If se retourne précipitamment. C’est une grosse femme qui a crié, elle est sortie de la cabane bancale dans laquelle If se jure de ne jamais mettre un pied. Il tourne la tête et observe l’enfant. Celui-ci semble émerveillé par cette histoire, et a arrêté de sucer son pouce, puisqu’il a désormais la bouche grande ouverte.

- Merci, monsieur.

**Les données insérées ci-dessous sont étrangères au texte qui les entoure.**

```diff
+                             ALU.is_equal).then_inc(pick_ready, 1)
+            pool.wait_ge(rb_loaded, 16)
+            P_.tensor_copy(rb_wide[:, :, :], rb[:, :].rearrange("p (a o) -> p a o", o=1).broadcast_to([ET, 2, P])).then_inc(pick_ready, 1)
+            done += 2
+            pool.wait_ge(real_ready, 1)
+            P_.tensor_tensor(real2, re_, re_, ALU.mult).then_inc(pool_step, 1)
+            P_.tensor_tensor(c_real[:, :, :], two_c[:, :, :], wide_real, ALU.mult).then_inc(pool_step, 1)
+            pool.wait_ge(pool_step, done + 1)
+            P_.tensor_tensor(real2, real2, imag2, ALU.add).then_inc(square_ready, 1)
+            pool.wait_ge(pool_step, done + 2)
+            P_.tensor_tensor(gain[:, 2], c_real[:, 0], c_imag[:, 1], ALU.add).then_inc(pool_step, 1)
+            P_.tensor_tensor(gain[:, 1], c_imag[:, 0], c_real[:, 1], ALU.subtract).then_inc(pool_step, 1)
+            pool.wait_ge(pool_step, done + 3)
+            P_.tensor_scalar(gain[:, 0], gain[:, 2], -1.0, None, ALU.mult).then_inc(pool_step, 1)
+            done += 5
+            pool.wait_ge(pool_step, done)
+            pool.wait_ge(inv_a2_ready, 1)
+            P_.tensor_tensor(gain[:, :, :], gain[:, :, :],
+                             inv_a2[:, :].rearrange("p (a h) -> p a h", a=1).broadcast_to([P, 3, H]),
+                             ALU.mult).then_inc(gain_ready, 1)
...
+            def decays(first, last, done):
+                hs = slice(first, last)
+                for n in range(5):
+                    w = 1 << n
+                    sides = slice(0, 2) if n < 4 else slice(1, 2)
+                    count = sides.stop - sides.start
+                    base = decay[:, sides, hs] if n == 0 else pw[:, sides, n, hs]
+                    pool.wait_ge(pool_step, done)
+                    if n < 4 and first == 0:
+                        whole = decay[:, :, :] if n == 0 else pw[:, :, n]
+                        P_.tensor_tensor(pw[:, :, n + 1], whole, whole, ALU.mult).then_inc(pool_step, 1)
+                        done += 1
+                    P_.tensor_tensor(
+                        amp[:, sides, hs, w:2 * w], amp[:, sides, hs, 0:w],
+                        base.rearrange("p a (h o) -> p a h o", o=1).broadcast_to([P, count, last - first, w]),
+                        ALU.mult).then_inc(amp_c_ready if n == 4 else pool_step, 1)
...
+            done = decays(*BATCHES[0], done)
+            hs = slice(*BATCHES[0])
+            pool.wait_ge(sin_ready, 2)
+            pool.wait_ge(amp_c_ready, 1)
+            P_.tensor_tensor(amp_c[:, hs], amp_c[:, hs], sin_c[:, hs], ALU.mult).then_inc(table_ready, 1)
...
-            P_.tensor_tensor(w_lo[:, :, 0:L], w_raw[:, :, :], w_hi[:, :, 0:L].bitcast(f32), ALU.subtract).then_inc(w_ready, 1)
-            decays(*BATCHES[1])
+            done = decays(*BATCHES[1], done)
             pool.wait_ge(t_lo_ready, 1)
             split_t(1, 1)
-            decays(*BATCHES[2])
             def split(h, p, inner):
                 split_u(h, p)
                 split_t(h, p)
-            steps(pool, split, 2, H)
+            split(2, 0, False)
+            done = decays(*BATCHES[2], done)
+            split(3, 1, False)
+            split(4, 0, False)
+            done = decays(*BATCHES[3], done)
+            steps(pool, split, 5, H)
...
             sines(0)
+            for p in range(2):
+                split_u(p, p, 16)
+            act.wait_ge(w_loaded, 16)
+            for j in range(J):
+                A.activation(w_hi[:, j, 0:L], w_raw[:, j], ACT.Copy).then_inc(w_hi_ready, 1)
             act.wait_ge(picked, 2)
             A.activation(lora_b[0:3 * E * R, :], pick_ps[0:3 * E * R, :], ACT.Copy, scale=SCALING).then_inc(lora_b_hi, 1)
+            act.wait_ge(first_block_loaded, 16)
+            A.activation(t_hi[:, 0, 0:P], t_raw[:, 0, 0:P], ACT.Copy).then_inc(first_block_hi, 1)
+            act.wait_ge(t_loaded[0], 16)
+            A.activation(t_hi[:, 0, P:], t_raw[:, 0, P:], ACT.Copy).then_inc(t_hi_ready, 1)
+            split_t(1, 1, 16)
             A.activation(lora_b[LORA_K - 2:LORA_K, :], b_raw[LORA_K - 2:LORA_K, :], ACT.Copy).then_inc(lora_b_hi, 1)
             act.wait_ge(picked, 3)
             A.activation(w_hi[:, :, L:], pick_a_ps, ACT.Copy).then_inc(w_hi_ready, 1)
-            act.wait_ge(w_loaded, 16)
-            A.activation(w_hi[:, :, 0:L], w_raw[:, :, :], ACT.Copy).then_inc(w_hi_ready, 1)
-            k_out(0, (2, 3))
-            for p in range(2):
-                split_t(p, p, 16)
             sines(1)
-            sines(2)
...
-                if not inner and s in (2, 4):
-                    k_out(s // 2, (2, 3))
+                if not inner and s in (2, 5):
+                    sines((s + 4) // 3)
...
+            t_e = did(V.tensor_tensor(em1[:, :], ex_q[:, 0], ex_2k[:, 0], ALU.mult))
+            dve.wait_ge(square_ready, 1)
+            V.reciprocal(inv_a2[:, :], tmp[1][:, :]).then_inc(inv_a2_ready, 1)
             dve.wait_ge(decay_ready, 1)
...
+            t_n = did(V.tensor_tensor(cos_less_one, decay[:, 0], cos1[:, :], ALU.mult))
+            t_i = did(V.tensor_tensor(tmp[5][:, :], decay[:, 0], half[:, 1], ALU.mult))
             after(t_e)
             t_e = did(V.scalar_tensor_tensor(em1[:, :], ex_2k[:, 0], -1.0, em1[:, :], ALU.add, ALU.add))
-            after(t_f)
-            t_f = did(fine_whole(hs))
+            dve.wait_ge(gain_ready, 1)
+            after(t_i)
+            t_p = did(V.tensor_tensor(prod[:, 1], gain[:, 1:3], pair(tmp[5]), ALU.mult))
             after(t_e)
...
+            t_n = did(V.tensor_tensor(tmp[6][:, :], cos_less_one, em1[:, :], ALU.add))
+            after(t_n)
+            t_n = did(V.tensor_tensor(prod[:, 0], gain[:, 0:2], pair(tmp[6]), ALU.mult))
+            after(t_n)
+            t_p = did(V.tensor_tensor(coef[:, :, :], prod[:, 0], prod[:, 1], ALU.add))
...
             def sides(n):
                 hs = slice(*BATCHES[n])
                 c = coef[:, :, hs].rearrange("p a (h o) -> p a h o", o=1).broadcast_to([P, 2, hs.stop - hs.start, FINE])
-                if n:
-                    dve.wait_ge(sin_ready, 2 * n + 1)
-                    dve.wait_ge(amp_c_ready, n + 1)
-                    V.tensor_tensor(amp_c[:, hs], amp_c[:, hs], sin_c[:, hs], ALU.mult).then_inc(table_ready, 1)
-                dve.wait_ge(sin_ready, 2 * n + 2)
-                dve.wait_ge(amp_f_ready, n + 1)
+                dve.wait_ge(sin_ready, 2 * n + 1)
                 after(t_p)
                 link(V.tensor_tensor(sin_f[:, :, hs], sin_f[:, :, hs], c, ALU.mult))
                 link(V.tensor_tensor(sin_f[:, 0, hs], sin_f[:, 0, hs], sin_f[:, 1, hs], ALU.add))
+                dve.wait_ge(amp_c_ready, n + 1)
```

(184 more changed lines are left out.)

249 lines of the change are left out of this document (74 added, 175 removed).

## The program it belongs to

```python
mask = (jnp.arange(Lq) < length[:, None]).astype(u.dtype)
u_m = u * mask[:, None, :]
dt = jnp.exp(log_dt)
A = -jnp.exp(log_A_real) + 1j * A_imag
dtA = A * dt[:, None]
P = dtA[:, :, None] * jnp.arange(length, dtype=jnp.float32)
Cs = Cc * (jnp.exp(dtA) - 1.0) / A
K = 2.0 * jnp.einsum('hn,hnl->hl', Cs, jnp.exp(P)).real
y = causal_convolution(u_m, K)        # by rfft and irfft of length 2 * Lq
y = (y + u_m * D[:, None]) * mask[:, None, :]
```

C’était la meilleure histoire !

If sourit. Il a entendu Maxime, très satisfait d’avoir pu aider un enfant, et très fier d’If qui s’est véritablement surpassé. Cependant, If n’est pas très convaincu d’avoir fait une bonne action. En quoi faire sourire un enfant est-il une bonne chose ? pourquoi ces créatures semblent-elles plus importantes que les autres semblables de l’espèce humaine ? Qu’ont-ils de si particulier ? If continue de chercher la réponse, il n’entend pas Maxime chuchoter à son oreille. Malgré tout, il est heureux. C’était une bonne expérience.

Il regarde Mathieu s’éloigner, avec toujours autant de questions en tête.